* [Your objective]
Copy each line of the records below that mentions the word "slower".

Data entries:
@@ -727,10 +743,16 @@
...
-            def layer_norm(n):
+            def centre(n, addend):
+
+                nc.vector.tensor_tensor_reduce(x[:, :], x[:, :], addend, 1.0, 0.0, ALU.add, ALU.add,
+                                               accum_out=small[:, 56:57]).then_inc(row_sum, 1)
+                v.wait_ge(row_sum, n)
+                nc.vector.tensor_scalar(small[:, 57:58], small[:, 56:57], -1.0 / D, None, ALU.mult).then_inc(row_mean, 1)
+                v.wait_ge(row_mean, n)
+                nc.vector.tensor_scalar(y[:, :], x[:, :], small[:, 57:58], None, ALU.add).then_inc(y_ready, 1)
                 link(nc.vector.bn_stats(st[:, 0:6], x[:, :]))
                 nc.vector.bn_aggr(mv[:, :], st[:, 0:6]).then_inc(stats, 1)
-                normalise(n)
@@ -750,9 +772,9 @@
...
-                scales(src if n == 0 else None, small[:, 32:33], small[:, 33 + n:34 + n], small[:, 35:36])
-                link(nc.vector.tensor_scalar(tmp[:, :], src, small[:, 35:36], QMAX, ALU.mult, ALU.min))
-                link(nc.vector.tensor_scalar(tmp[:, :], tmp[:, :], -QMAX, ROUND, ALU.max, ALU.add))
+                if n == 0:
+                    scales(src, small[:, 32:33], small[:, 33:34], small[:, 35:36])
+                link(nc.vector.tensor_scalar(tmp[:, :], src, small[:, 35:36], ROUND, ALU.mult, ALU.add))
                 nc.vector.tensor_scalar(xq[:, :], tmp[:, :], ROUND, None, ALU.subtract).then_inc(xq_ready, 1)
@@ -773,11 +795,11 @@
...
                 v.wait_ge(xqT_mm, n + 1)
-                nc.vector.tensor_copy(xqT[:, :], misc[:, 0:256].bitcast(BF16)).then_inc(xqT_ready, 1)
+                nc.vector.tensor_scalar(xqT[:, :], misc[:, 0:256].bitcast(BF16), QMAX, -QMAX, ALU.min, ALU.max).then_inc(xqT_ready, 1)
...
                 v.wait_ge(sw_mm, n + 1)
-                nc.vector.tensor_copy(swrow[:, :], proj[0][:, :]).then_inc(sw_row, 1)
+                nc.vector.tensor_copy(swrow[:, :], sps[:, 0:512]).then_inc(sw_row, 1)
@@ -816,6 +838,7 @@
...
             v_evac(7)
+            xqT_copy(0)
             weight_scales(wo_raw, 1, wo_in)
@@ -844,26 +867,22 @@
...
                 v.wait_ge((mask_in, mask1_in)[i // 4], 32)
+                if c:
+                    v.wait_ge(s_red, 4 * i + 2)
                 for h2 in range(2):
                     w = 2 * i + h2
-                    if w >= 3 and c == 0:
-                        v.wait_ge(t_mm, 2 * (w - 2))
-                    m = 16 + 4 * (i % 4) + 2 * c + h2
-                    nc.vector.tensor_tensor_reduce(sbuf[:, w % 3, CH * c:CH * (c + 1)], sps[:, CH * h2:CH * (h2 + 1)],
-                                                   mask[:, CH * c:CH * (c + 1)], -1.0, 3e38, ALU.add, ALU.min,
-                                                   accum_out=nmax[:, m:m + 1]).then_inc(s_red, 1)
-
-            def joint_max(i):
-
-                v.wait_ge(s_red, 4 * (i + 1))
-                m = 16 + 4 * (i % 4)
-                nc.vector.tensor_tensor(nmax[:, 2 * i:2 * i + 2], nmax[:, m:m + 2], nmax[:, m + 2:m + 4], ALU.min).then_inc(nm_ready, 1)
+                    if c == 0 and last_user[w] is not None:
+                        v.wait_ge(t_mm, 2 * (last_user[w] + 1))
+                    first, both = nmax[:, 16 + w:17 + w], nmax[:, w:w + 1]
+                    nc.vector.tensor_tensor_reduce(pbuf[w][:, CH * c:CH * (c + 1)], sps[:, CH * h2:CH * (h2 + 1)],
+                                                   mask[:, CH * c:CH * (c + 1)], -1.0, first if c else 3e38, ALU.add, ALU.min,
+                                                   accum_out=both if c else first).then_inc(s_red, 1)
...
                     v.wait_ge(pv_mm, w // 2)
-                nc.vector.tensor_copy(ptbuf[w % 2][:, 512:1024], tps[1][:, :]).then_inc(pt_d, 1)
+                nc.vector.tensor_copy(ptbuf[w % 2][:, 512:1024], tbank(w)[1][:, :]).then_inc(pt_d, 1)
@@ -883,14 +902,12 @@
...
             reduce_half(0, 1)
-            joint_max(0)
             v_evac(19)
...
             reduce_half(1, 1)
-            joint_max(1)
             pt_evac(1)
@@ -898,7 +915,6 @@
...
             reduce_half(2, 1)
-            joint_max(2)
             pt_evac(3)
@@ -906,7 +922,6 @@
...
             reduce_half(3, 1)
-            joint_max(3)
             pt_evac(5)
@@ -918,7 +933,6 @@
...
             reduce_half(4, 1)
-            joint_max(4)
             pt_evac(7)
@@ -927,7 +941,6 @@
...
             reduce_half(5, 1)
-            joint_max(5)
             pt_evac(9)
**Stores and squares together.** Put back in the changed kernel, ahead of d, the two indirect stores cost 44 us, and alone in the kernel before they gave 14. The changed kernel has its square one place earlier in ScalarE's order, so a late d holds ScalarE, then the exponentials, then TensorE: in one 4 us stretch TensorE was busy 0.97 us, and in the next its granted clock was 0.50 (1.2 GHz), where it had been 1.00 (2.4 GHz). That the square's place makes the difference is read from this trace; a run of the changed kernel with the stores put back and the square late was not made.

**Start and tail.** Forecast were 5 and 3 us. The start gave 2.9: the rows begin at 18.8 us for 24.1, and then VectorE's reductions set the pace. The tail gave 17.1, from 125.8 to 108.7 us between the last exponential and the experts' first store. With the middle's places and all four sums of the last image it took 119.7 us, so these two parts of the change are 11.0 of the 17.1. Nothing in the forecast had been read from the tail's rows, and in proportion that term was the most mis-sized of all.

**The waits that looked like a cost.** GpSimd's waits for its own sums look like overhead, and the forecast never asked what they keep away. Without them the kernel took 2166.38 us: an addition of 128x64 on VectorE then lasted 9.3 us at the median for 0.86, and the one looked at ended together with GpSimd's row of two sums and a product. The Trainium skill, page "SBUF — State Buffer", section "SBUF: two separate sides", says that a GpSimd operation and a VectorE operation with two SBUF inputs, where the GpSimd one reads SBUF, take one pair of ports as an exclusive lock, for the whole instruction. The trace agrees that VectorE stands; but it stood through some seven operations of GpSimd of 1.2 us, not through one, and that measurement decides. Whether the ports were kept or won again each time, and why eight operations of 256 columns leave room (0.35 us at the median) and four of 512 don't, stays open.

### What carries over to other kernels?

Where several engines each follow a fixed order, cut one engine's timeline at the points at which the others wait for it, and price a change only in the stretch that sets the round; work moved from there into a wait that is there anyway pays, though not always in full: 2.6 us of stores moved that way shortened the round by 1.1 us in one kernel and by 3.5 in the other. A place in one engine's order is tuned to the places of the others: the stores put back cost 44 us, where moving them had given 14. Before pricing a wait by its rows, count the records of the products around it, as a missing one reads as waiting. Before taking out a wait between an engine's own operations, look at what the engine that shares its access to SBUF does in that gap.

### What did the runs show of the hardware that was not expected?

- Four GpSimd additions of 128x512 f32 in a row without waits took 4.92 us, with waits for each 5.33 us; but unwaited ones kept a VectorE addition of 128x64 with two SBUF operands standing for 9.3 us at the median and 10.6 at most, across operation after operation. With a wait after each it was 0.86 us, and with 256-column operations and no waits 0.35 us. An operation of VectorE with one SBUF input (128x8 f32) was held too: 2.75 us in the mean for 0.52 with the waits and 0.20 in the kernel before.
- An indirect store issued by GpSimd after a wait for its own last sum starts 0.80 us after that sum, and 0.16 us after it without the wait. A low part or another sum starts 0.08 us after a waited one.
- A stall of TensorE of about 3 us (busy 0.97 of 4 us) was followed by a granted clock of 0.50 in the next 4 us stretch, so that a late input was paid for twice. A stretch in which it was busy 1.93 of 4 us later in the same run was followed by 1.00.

...

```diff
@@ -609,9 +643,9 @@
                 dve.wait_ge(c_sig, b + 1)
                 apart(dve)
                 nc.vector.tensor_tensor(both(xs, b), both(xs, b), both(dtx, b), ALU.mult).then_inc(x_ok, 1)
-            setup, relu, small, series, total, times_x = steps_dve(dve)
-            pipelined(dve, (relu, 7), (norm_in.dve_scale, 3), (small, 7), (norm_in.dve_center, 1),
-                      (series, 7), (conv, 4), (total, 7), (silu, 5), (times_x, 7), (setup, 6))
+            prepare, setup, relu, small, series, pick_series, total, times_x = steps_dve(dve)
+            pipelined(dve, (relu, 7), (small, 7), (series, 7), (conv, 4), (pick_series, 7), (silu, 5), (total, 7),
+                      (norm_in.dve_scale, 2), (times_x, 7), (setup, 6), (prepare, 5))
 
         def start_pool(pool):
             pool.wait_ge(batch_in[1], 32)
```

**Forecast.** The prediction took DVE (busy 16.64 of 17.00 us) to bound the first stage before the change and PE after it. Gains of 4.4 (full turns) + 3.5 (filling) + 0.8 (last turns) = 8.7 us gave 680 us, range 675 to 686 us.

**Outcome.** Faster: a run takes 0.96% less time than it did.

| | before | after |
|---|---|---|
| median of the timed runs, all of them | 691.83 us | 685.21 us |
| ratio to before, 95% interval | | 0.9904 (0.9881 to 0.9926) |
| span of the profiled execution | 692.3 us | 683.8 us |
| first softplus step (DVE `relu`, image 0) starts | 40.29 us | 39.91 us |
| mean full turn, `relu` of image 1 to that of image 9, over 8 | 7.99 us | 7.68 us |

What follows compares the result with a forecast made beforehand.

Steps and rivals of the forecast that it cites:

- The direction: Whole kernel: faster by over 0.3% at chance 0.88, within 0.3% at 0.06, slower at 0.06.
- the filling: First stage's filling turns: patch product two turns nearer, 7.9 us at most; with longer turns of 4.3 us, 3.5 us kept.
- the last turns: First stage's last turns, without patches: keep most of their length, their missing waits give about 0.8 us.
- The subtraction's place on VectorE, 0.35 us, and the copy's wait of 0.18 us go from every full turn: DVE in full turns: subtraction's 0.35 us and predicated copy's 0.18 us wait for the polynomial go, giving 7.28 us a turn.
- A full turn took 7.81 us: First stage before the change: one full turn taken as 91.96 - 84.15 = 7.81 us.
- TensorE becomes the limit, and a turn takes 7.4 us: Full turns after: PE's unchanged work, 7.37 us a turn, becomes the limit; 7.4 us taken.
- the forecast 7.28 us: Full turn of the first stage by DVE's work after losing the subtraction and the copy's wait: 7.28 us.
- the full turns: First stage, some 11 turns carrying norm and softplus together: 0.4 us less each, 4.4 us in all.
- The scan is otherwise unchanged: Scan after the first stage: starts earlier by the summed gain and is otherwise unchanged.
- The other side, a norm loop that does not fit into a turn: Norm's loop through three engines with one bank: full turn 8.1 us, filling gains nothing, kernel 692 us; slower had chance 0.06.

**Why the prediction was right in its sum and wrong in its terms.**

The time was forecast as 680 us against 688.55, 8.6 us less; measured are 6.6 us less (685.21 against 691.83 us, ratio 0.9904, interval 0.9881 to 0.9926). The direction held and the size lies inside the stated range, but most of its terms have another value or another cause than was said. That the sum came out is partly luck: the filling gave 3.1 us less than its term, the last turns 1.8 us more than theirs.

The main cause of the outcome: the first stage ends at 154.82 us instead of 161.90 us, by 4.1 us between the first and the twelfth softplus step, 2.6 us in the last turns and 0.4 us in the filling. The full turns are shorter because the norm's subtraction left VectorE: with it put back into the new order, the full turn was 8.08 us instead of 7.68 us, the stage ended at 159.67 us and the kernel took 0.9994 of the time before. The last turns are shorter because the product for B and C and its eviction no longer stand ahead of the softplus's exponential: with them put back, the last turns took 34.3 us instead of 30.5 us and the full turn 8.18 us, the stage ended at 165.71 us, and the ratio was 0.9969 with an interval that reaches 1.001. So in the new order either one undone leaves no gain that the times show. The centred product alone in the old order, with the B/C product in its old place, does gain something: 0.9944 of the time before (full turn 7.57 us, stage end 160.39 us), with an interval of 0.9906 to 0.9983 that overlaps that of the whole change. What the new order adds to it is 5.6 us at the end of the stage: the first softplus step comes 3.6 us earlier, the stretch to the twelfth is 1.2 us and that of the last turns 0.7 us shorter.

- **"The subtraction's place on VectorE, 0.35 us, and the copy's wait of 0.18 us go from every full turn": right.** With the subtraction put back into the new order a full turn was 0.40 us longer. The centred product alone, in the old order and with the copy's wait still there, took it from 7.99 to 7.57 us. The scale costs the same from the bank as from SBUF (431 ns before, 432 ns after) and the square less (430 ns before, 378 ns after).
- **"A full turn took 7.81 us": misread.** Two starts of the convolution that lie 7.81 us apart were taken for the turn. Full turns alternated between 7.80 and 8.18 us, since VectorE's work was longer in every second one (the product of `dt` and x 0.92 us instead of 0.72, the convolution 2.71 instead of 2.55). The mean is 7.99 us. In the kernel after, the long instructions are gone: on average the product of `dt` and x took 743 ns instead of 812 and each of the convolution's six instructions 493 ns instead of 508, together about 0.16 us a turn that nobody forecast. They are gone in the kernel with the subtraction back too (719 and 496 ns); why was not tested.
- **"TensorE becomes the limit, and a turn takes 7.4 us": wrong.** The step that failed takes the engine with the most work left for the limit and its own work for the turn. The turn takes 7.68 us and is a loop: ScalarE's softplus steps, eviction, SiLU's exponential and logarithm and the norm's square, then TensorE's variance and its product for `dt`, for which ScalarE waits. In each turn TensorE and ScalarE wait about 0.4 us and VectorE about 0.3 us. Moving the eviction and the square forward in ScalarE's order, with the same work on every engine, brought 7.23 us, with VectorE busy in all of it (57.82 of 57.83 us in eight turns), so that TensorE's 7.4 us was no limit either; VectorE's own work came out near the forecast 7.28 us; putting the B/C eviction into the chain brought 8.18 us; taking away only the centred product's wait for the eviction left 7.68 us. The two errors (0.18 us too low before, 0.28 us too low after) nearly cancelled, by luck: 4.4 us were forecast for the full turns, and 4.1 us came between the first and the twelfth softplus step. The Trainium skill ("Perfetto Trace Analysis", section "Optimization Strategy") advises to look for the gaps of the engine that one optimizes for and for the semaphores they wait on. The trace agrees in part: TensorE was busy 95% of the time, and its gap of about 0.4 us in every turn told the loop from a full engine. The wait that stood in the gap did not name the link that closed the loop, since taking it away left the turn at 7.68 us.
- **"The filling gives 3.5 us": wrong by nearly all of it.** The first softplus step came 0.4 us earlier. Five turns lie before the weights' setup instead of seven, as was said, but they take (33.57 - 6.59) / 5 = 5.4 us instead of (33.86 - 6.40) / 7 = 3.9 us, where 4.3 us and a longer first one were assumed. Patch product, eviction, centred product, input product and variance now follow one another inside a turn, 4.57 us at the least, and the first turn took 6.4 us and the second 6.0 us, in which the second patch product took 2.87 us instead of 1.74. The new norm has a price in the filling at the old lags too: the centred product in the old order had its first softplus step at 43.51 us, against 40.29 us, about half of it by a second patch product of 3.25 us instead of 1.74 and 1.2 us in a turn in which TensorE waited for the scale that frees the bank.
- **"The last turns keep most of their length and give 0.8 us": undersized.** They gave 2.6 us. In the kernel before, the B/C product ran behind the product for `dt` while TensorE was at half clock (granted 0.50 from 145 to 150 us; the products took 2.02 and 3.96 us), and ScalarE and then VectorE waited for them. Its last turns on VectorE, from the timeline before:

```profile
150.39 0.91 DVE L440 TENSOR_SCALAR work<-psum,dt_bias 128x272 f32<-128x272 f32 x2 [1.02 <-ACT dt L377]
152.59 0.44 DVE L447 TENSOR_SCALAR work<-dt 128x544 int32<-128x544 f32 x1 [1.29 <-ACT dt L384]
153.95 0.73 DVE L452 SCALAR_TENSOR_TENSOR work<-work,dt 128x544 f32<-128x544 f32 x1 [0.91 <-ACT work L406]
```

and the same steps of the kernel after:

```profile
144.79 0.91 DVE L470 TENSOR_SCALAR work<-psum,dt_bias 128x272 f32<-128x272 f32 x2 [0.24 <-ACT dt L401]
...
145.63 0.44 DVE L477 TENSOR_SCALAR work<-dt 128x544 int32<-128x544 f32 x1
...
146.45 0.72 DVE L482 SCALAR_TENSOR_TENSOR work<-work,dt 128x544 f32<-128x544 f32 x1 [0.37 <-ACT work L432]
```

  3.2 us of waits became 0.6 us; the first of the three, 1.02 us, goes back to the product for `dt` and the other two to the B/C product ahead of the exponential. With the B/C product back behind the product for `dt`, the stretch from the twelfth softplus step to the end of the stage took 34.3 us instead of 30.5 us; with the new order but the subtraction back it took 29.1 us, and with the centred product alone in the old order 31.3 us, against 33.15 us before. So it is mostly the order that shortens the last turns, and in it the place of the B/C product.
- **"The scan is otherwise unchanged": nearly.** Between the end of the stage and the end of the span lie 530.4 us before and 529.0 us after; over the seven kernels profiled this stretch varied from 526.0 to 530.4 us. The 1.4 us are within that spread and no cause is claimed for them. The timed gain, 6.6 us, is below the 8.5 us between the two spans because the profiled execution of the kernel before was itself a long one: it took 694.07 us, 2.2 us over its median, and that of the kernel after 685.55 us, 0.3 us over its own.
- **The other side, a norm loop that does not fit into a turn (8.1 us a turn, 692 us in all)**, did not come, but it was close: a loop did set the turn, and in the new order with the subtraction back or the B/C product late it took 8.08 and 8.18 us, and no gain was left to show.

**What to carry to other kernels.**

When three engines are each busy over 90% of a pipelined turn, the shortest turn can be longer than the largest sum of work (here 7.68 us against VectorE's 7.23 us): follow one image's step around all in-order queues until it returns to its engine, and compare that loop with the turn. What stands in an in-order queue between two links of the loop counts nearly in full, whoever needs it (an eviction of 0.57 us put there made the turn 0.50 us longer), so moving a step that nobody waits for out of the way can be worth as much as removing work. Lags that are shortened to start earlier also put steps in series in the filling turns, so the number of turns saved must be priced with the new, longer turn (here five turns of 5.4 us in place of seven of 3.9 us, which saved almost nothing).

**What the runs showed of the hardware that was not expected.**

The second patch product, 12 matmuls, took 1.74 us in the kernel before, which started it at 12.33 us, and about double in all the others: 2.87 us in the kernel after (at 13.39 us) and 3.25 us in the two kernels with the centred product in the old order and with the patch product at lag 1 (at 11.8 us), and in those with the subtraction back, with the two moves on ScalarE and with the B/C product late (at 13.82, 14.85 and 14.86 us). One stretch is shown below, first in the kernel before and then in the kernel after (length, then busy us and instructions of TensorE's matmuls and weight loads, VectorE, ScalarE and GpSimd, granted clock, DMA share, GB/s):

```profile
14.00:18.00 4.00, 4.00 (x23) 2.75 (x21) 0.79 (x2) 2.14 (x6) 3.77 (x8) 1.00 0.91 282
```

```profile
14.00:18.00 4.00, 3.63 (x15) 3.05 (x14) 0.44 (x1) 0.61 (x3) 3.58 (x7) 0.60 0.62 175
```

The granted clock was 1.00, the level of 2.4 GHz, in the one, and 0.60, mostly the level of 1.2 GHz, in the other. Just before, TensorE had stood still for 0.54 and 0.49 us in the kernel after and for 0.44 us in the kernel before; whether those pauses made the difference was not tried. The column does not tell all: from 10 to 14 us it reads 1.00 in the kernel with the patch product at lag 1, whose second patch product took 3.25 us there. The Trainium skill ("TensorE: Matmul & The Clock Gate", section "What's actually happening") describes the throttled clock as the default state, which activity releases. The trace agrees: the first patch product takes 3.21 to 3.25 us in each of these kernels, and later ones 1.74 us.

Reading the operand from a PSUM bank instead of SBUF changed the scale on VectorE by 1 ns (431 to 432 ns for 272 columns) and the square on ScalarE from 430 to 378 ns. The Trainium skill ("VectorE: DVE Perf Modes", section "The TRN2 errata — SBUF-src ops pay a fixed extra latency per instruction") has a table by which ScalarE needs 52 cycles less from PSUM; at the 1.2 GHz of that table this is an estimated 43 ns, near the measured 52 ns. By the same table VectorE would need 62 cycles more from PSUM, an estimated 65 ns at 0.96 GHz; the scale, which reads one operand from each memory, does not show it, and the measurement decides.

* [Solution to this task]
- The direction: Whole kernel: faster by over 0.3% at chance 0.88, within 0.3% at 0.06, slower at 0.06.
- The other side, a norm loop that does not fit into a turn: Norm's loop through three engines with one bank: full turn 8.1 us, filling gains nothing, kernel 692 us; slower had chance 0.06.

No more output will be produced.